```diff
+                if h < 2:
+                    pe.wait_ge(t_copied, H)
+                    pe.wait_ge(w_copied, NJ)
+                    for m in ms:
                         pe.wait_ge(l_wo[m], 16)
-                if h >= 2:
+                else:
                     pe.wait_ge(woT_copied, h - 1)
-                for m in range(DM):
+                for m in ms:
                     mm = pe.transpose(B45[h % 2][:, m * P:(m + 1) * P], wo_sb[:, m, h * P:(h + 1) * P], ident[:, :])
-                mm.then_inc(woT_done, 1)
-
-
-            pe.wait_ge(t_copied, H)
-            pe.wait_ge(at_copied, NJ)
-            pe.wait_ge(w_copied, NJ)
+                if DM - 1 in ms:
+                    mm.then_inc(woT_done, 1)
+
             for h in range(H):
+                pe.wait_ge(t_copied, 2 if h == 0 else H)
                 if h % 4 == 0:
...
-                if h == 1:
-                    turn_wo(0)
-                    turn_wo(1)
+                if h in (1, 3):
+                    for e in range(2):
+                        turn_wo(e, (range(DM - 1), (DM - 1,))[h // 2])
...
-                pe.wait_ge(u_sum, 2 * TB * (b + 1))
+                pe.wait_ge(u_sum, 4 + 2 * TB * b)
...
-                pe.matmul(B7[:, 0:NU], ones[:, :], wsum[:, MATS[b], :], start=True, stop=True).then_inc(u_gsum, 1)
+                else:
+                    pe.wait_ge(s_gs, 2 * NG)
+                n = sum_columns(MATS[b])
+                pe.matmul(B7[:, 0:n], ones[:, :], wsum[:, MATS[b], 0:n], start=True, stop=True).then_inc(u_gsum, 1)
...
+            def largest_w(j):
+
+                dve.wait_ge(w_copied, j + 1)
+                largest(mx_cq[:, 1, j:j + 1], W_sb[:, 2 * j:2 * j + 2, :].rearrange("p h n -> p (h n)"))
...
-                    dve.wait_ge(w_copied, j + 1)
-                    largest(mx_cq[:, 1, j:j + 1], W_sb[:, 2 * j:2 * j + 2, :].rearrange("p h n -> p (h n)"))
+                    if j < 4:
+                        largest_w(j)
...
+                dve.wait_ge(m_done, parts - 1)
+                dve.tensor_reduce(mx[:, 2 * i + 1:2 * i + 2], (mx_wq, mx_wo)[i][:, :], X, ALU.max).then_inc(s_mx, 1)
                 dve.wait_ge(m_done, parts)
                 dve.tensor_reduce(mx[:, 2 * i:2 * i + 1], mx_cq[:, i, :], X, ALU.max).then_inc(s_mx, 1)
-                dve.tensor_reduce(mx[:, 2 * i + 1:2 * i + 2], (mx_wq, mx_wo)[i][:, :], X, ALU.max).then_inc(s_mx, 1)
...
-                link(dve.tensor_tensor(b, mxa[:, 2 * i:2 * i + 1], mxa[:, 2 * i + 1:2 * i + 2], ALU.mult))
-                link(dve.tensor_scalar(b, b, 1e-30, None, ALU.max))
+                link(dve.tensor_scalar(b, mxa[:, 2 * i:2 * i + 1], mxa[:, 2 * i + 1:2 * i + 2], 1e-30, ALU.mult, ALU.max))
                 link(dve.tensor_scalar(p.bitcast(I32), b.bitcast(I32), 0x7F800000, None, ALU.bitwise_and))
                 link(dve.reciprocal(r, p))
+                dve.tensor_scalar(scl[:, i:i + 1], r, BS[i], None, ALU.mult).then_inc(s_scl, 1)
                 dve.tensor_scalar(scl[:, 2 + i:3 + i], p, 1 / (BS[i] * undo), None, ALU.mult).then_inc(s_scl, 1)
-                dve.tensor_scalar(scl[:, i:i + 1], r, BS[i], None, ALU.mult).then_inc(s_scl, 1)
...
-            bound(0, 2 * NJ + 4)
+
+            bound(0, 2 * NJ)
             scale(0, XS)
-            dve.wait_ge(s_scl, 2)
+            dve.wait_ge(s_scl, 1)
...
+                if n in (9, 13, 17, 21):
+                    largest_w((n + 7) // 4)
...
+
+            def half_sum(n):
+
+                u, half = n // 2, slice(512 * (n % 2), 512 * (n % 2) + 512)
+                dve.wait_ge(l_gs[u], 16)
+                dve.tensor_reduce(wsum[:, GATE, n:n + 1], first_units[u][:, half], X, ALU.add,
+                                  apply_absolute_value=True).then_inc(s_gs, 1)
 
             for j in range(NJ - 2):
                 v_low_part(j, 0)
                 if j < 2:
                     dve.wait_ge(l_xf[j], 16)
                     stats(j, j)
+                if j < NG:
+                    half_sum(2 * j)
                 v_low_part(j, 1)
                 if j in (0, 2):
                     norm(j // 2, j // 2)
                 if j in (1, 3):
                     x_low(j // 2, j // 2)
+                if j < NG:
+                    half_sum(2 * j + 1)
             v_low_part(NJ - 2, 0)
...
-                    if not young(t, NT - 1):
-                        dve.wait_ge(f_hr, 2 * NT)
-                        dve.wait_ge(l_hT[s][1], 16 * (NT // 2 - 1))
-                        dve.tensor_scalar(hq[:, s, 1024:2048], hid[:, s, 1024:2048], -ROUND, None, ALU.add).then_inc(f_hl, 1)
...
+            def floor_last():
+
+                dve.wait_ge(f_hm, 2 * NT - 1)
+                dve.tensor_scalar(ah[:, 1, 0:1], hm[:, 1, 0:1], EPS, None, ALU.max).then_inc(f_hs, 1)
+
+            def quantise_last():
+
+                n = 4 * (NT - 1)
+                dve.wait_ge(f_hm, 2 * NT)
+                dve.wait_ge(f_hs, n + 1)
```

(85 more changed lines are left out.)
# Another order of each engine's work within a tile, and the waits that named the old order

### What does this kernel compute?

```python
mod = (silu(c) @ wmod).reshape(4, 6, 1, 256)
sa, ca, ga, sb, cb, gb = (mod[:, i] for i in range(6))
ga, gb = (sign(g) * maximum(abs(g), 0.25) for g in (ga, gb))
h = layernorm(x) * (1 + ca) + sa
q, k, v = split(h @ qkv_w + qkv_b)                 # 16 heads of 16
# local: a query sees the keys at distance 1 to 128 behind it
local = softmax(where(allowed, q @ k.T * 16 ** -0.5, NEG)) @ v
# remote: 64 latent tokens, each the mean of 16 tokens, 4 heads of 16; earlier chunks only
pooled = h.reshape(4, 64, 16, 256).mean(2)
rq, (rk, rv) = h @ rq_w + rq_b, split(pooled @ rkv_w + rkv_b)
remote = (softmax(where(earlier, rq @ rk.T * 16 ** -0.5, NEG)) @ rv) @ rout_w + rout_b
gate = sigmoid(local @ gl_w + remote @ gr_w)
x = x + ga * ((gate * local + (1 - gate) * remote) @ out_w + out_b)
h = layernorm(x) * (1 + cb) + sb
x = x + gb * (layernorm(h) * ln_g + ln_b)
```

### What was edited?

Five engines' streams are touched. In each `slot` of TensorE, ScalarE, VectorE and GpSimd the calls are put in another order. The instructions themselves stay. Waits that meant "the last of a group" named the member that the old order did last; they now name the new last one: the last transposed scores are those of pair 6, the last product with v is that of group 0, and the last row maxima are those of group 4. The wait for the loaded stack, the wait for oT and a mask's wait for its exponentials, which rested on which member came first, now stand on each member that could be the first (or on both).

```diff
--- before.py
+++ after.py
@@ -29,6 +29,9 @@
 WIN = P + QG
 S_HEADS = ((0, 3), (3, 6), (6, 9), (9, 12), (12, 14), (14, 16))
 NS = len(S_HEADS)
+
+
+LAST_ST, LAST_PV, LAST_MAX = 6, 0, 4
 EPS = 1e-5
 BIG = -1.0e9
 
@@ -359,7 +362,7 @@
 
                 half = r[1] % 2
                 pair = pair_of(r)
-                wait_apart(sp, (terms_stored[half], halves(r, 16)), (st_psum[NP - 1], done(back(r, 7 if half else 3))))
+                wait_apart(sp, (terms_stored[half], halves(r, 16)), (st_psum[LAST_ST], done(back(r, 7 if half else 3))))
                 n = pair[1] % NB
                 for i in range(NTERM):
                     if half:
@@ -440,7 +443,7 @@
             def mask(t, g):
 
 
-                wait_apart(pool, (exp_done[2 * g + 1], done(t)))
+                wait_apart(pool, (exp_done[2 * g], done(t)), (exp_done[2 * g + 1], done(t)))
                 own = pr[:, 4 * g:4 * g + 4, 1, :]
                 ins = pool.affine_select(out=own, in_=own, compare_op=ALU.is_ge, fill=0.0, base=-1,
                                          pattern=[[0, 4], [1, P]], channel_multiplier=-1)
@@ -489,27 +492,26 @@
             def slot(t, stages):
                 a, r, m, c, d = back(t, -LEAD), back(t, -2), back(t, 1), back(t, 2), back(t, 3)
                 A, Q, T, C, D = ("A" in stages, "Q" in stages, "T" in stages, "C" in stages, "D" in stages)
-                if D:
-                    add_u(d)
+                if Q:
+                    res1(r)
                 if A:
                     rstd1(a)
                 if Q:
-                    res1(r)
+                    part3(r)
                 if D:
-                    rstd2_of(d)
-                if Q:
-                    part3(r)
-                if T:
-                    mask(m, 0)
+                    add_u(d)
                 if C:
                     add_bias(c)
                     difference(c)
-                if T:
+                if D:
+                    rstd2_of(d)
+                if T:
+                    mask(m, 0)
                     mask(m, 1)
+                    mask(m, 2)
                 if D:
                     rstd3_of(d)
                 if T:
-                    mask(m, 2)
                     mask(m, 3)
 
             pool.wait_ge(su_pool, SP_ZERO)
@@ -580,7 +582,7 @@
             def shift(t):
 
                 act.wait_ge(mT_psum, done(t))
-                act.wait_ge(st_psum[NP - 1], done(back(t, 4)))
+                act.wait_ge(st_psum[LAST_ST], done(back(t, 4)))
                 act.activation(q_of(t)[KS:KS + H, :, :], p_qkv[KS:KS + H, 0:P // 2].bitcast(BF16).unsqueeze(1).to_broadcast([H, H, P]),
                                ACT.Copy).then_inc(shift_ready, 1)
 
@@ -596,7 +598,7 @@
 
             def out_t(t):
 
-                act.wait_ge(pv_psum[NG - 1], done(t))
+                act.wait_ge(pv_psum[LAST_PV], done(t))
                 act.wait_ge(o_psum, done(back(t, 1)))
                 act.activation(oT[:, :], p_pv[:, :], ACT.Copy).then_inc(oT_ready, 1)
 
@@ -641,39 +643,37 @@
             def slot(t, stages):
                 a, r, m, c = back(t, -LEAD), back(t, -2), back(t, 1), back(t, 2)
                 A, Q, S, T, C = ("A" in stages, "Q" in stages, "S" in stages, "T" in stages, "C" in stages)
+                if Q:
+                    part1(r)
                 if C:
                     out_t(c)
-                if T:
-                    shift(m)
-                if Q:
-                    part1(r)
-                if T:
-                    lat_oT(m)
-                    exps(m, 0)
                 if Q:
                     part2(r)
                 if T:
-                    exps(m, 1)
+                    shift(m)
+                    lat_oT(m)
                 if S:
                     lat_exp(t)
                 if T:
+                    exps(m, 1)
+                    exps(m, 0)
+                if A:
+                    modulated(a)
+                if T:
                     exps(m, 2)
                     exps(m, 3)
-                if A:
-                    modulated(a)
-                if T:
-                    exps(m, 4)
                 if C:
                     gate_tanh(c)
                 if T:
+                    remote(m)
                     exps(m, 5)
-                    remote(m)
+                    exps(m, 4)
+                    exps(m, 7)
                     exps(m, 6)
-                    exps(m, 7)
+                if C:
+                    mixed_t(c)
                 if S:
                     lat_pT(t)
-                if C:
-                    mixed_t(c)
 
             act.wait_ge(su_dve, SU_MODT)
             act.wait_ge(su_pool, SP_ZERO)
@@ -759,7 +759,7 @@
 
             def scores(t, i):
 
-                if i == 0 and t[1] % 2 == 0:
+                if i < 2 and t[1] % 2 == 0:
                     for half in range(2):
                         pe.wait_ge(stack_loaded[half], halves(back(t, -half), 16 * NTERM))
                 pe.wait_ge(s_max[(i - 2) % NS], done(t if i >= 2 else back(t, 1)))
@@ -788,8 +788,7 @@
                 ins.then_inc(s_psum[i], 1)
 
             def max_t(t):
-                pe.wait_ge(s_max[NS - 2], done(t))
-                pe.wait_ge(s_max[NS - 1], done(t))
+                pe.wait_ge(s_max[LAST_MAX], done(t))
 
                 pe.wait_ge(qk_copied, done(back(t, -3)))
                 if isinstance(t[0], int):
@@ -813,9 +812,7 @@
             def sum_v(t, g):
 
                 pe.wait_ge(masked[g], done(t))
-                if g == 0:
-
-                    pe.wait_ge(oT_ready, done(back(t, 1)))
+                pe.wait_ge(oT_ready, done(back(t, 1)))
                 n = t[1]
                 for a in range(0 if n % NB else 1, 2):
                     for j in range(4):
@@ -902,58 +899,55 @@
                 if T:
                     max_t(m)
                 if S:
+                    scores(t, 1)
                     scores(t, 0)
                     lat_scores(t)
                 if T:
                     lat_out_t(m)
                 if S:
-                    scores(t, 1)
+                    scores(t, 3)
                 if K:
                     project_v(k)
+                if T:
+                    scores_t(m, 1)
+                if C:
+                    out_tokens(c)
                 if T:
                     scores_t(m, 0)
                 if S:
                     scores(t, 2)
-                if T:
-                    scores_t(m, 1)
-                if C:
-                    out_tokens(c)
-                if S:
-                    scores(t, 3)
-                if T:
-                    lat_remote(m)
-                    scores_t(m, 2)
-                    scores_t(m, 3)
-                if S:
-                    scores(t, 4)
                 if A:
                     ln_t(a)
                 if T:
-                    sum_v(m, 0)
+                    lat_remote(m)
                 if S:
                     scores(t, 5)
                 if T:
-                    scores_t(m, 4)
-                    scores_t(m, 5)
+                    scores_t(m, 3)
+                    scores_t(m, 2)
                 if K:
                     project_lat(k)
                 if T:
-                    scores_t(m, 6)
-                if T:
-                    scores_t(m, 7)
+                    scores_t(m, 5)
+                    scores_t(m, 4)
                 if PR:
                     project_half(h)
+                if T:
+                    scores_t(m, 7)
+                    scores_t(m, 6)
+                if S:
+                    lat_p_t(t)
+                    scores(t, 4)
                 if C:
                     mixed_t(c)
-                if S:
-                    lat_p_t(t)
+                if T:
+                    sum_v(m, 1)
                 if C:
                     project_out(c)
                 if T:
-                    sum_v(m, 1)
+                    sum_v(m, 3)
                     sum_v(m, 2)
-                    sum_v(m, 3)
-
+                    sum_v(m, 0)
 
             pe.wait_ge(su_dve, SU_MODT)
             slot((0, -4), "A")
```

━━━━━━━━

• Work instructions
The answer should be a single number: the count of lines in the records that hold the string "stop".

• Written answer
2